EXERCISE OBJECTIVE – Below this line is the material. Write out only its lines from the one containing "3. Could a reader" through the one containing "4. Do the coefficient", both kept, exactly.

RECORDED INFORMATION –
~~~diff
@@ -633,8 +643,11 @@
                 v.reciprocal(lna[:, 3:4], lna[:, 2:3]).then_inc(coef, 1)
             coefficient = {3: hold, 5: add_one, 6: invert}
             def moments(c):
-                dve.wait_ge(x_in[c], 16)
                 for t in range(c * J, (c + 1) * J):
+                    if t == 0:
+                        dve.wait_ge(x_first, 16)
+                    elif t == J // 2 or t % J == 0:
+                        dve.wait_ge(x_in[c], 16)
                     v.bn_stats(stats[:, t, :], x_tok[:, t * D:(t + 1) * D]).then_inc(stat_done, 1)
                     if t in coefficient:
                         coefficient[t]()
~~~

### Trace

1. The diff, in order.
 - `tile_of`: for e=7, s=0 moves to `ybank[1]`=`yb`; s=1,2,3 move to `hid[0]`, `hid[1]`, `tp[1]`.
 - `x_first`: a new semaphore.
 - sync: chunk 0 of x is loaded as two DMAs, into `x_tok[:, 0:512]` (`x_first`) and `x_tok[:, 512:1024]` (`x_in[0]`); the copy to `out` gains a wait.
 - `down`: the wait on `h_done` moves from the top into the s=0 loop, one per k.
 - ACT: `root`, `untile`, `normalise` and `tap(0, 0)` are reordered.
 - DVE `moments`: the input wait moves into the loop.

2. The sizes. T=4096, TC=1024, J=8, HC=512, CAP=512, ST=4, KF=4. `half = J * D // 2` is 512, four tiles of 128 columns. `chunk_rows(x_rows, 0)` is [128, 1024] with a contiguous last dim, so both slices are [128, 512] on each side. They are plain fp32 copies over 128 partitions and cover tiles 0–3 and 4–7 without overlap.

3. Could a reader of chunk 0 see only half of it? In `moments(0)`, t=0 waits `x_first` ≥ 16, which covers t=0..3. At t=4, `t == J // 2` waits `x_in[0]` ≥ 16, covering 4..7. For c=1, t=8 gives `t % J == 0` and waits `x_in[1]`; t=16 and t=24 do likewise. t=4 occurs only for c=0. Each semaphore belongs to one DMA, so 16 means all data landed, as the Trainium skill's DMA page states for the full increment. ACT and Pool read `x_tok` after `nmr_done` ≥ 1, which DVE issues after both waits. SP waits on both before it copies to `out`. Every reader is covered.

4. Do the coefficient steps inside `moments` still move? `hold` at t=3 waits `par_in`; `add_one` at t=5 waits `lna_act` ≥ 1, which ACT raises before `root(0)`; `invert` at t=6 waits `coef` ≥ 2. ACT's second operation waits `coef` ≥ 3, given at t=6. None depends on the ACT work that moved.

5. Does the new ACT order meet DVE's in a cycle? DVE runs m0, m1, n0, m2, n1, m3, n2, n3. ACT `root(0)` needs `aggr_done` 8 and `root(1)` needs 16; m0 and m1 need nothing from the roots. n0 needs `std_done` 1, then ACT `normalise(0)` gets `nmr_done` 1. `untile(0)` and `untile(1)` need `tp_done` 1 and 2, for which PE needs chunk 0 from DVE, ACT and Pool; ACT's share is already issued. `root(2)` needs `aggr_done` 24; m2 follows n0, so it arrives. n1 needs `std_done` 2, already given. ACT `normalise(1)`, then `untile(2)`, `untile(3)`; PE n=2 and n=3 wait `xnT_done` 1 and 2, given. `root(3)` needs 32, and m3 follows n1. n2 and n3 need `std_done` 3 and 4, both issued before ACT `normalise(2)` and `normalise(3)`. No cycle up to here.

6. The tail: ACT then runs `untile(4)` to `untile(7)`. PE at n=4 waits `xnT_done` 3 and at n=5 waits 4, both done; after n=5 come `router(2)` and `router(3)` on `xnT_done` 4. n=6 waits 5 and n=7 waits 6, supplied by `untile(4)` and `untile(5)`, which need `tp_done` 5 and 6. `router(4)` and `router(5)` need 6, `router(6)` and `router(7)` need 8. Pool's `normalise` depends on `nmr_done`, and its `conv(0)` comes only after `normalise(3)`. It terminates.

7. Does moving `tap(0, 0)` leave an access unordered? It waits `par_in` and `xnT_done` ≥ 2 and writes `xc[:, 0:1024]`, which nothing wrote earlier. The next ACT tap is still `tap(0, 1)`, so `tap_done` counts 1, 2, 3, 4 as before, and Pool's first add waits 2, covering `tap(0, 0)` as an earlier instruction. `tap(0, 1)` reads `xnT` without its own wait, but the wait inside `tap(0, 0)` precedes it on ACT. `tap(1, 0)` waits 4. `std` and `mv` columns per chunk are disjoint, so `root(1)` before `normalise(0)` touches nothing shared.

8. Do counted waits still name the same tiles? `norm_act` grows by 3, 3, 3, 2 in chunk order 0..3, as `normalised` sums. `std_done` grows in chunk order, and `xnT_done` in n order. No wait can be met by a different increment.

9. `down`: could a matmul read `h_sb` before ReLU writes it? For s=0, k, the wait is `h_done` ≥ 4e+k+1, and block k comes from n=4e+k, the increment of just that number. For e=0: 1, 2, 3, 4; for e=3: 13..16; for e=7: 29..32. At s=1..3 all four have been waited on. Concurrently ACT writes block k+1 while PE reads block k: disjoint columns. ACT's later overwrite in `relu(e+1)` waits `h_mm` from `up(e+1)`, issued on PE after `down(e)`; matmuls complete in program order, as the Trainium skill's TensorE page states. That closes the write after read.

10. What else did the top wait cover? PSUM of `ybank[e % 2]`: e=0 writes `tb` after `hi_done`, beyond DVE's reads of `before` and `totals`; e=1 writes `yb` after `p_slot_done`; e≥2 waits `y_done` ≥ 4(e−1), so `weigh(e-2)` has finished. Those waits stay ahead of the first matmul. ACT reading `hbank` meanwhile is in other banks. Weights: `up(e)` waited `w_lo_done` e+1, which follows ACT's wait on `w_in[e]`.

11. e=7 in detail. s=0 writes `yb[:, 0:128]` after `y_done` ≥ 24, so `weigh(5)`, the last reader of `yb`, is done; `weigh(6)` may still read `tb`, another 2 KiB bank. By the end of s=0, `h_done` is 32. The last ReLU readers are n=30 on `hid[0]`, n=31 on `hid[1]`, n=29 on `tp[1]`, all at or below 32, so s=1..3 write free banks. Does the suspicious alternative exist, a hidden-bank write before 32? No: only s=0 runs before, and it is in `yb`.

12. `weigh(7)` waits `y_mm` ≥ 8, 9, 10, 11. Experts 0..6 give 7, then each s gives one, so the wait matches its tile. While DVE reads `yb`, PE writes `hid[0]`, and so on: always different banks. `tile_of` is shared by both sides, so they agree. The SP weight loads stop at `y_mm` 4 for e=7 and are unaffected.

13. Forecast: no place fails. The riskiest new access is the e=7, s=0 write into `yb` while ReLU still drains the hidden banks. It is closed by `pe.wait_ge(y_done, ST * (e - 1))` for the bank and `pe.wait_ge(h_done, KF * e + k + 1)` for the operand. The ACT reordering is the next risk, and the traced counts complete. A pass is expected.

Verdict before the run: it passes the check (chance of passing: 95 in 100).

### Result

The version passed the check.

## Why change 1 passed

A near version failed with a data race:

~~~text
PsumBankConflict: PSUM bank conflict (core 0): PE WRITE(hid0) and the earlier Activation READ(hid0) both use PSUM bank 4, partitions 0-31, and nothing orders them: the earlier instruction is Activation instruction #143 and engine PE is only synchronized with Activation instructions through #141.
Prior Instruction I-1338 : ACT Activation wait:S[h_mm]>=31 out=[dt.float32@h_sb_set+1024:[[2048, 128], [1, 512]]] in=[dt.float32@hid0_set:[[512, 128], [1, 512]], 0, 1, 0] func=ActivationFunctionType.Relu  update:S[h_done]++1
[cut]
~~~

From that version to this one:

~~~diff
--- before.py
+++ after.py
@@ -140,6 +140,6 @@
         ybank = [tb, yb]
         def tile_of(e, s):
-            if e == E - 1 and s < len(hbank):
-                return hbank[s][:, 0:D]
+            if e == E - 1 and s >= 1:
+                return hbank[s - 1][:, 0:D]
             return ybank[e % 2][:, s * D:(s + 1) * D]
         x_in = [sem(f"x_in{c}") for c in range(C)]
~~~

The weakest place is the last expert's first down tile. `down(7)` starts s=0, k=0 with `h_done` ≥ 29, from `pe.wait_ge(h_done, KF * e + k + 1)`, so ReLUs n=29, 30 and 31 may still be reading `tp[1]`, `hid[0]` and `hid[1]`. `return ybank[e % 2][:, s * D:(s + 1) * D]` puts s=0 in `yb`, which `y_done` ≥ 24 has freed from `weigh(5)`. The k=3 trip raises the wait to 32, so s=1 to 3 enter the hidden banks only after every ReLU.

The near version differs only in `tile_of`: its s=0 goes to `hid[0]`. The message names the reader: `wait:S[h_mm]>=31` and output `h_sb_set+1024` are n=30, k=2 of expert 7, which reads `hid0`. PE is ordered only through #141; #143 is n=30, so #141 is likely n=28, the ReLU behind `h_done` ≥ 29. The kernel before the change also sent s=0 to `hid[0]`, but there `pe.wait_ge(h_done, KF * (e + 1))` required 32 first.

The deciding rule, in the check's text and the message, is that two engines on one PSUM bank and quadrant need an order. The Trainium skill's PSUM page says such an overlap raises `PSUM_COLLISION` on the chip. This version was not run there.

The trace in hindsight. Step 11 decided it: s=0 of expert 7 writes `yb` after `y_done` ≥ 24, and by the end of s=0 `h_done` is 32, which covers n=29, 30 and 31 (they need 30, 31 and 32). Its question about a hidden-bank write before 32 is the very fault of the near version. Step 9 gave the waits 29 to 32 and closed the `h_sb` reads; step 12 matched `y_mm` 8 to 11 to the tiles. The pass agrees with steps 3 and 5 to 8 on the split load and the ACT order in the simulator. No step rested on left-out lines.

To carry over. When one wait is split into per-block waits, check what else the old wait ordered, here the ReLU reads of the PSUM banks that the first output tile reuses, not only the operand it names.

TASK ANSWER –
3. Could a reader of chunk 0 see only half of it? In `moments(0)`, t=0 waits `x_first` ≥ 16, which covers t=0..3. At t=4, `t == J // 2` waits `x_in[0]` ≥ 16, covering 4..7. For c=1, t=8 gives `t % J == 0` and waits `x_in[1]`; t=16 and t=24 do likewise. t=4 occurs only for c=0. Each semaphore belongs to one DMA, so 16 means all data landed, as the Trainium skill's DMA page states for the full increment. ACT and Pool read `x_tok` after `nmr_done` ≥ 1, which DVE issues after both waits. SP waits on both before it copies to `out`. Every reader is covered.

4. Do the coefficient steps inside `moments` still move? `hold` at t=3 waits `par_in`; `add_one` at t=5 waits `lna_act` ≥ 1, which ACT raises before `root(0)`; `invert` at t=6 waits `coef` ≥ 2. ACT's second operation waits `coef` ≥ 3, given at t=6. None depends on the ACT work that moved.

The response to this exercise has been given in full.